Pasaron el segundo y el tercer día y mi atormentador no volvía. Una vez más respiré como un hombre libre. ¡Aterrado, el monstruo había huido de casa para siempre! ¡Ya no volvería a contemplarlo! Gozaba de una suprema felicidad, y la culpa de mi negra acción me preocupaba muy poco. Se practicaron algunas averiguaciones, a las que no me costó mucho responder. Incluso hubo una perquisición en la casa; pero, naturalmente, no se descubrió nada. Mi tranquilidad futura me parecía asegurada.

Al cuarto día del asesinato, un grupo de policías se presentó inesperadamente y procedió a una nueva y rigurosa inspección. Convencido de que mi escondrijo era impenetrable, no sentí la más leve inquietud. Los oficiales me pidieron que los acompañara en su examen. No dejaron hueco ni rincón sin revisar. Al final, por tercera o cuarta vez, bajaron al sótano. Los seguí sin que me temblara un solo músculo. Mi corazón latía tranquilamente, como el de aquel que duerme en la inocencia. Me paseé de un lado al otro del sótano. Había cruzado los brazos sobre el pecho y andaba tranquilamente de aquí para allá. Los policías estaban completamente satisfechos y se disponían a marcharse. La alegría de mi corazón era demasiado grande para reprimirla. Ardía en deseos de decirles, por lo menos, una palabra como prueba de triunfo y confirmar doblemente mi inocencia.
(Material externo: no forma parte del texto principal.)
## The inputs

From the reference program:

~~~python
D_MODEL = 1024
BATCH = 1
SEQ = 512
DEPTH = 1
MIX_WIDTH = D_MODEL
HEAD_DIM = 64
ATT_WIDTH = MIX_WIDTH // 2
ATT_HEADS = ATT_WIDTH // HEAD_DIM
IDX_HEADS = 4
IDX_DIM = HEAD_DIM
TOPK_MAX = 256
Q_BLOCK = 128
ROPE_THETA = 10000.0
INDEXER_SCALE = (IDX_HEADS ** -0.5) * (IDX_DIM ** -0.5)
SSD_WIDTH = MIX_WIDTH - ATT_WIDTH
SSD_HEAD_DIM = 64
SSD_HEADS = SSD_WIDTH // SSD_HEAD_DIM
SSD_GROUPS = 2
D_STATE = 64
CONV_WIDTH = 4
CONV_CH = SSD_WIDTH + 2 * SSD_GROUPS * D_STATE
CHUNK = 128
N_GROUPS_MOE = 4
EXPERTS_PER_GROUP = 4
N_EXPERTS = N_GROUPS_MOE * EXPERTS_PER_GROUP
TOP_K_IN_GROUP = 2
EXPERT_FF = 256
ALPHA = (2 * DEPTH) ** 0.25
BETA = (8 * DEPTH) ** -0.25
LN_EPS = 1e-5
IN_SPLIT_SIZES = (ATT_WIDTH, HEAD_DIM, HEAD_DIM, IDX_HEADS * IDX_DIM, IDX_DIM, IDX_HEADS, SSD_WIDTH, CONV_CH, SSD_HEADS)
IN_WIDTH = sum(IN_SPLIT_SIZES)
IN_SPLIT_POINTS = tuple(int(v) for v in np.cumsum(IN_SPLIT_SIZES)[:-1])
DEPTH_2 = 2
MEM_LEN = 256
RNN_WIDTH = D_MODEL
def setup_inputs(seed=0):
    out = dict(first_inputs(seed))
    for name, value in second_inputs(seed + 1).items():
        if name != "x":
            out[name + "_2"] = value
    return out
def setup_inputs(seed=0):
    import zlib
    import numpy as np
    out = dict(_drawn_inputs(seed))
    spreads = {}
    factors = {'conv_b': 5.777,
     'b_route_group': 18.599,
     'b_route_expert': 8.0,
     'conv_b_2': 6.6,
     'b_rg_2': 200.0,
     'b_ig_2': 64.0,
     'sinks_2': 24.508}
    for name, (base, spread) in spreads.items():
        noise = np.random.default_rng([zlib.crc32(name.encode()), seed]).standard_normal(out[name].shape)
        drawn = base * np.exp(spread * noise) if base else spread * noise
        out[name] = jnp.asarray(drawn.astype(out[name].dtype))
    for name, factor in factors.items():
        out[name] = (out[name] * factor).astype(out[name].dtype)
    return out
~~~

-Caballeros -dije, por fin, cuando el grupo subía la escalera-, me alegro mucho de haber disipado sus sospechas. Les deseo felicidad y un poco más de cortesía. Dicho sea de paso, caballeros, esta casa está muy bien construida... (En mi frenético deseo de decir alguna cosa con naturalidad, casi no me daba cuenta de mis palabras). Repito que es una casa de excelente construcción. Estas paredes... ¿ya se marchan ustedes, caballeros?... tienen una gran solidez.

Y entonces, arrastrado por mis propias bravatas, golpeé fuertemente con el bastón que llevaba en la mano sobre la pared del enladrillado tras de la cual se hallaba el cadáver de la esposa de mi corazón.
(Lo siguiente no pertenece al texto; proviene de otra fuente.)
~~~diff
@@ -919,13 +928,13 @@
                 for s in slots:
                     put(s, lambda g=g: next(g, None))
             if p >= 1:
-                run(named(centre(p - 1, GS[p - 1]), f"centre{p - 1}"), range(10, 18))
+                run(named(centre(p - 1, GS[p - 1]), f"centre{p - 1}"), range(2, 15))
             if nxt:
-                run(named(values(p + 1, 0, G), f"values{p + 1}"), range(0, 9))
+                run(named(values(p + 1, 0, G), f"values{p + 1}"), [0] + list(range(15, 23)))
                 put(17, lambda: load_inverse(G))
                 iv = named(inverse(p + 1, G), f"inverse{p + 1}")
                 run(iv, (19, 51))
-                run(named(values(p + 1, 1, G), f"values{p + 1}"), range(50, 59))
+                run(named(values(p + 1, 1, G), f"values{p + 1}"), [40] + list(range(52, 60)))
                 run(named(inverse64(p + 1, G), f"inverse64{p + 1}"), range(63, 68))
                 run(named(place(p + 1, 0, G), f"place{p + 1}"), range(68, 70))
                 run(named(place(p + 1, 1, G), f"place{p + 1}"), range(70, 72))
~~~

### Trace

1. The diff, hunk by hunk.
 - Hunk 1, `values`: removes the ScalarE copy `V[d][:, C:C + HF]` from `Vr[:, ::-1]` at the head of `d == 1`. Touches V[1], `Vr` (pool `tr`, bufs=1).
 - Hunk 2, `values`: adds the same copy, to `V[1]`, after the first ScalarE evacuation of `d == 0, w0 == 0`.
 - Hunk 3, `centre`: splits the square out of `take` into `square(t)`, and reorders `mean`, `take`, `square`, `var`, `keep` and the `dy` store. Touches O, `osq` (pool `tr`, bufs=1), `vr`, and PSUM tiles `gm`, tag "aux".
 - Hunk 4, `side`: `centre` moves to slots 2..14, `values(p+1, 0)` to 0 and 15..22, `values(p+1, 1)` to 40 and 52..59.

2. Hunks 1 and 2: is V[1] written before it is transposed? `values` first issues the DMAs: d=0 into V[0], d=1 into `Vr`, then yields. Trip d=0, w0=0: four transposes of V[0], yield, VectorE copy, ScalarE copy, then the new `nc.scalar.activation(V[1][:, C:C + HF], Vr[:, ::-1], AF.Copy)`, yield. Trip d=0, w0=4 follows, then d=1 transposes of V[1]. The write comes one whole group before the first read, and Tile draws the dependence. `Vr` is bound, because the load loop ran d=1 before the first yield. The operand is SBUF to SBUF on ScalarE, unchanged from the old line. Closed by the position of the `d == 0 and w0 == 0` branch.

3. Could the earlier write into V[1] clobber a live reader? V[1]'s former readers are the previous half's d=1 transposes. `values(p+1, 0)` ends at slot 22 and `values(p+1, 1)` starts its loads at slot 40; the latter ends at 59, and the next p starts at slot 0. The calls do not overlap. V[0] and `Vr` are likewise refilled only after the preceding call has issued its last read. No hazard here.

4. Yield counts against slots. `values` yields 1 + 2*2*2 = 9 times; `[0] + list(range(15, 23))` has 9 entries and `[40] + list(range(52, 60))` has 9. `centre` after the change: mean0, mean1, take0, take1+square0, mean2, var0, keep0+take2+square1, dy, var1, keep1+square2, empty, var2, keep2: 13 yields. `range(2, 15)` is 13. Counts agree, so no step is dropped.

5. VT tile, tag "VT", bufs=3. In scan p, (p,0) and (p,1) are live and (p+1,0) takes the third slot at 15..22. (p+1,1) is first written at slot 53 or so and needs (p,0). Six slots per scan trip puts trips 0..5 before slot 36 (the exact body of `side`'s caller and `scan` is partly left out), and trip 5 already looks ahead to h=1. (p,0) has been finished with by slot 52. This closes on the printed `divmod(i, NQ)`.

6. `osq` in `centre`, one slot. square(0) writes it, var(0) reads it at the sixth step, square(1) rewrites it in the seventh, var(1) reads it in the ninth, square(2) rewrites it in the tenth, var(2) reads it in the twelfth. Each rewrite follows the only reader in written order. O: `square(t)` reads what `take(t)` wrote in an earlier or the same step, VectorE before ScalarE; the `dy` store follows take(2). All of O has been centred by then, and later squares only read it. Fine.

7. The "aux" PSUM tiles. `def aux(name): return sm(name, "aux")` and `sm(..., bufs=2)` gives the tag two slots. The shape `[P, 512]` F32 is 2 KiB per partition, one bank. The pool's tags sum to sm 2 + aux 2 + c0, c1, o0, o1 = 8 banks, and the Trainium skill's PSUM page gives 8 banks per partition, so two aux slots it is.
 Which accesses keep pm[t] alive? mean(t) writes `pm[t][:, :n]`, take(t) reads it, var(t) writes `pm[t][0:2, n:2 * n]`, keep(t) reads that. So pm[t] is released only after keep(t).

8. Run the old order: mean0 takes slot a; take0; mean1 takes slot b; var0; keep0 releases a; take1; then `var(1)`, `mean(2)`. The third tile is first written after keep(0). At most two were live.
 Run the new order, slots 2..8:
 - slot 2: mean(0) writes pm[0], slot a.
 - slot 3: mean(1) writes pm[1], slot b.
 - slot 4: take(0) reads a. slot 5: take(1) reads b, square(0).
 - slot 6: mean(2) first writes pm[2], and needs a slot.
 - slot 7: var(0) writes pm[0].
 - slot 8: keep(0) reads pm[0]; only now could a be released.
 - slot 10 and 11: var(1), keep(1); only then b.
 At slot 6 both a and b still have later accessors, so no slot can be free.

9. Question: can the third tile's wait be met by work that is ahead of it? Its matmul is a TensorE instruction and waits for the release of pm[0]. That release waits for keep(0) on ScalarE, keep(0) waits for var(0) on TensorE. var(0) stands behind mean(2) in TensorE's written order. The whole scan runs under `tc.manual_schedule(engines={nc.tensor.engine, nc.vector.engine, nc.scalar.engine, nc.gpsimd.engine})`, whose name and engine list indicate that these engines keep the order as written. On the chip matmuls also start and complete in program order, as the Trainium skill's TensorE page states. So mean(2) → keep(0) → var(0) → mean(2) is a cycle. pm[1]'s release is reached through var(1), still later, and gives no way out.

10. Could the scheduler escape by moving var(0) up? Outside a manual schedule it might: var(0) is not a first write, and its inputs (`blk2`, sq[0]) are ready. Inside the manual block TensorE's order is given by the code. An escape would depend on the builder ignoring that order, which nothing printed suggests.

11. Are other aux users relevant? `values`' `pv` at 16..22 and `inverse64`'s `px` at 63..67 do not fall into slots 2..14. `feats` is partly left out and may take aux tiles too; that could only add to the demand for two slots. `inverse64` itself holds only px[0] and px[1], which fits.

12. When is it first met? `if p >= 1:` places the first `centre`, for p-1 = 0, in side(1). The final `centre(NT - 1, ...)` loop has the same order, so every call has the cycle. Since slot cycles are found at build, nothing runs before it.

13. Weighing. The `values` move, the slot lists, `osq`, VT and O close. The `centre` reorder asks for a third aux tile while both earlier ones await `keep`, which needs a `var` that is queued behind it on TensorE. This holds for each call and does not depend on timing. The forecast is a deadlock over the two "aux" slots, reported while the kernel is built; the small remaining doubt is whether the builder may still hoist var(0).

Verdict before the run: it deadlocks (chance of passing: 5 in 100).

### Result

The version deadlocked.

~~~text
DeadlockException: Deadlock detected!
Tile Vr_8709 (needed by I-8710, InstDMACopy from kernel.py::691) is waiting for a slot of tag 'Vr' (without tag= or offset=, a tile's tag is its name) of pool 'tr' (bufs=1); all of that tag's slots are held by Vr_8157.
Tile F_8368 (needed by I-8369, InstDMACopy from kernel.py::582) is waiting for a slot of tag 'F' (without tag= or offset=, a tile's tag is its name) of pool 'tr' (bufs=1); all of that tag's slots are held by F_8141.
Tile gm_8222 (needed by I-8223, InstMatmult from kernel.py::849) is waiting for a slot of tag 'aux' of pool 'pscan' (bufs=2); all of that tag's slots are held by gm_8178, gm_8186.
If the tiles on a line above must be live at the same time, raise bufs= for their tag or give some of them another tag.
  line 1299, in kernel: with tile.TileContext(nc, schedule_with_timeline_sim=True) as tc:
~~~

¡Que Dios me proteja y me libre de las garras del archidemonio! Apenas había cesado el eco de mis golpes cuando una voz respondió desde dentro de la tumba. Un quejido, sordo y entrecortado al comienzo, semejante al sollozar de un niño, que luego creció rápidamente hasta convertirse en un largo, agudo y continuo alarido, anormal, como inhumano, un aullido, un clamor de lamentación, mitad de horror, mitad de triunfo, como sólo puede haber brotado en el infierno de la garganta de los condenados en su agonía y de los demonios exultantes en la condenación.
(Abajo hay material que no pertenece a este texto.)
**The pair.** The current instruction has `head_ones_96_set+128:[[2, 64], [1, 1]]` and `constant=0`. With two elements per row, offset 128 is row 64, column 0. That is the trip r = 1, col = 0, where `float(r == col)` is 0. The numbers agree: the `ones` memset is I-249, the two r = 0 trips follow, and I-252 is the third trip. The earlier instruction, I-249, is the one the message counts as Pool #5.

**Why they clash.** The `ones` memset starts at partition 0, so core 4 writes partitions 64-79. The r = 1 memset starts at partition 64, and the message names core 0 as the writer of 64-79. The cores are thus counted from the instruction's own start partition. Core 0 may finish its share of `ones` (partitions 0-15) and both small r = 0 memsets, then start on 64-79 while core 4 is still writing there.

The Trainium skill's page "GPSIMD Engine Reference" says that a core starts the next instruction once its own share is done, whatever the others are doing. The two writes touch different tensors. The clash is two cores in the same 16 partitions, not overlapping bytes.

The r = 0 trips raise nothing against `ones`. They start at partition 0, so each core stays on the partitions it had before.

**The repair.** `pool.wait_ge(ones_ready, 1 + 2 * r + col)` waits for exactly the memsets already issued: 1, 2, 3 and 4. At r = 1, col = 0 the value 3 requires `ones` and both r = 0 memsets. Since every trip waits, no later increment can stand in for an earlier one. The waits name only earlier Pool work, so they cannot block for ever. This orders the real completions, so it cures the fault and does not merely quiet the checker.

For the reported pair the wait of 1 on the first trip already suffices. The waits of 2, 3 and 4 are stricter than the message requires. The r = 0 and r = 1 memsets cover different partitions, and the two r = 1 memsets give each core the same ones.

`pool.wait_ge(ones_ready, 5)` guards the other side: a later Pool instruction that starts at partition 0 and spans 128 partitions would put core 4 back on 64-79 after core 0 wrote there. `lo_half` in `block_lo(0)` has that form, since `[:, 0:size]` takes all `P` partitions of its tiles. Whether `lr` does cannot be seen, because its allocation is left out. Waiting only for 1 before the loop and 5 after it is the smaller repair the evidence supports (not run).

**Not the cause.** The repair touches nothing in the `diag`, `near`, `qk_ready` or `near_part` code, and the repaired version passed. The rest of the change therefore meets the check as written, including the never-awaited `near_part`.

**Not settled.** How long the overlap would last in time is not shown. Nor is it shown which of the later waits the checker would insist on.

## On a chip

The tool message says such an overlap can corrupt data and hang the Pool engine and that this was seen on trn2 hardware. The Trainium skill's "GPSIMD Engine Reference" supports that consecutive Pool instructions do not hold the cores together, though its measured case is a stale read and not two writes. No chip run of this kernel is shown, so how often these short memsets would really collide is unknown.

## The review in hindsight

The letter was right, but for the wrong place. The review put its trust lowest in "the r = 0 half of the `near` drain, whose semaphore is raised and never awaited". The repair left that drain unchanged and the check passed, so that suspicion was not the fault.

Hablar de lo que pensé en ese momento sería locura. Presa de vértigo, fui tambaleándome hasta la pared opuesta. Por un instante el grupo de hombres en la escalera quedó paralizado por el terror. Luego, una docena de robustos brazos atacaron la pared, que cayó de una pieza. El cadáver, ya muy corrompido y manchado de sangre coagulada, apareció de pie ante los ojos de los espectadores. Sobre su cabeza, con la roja boca abierta y el único ojo como de fuego, estaba agazapada la horrible bestia cuya astucia me había inducido al asesinato y cuya voz delatadora me entregaba al verdugo. ¡Había emparedado al monstruo en la tumba!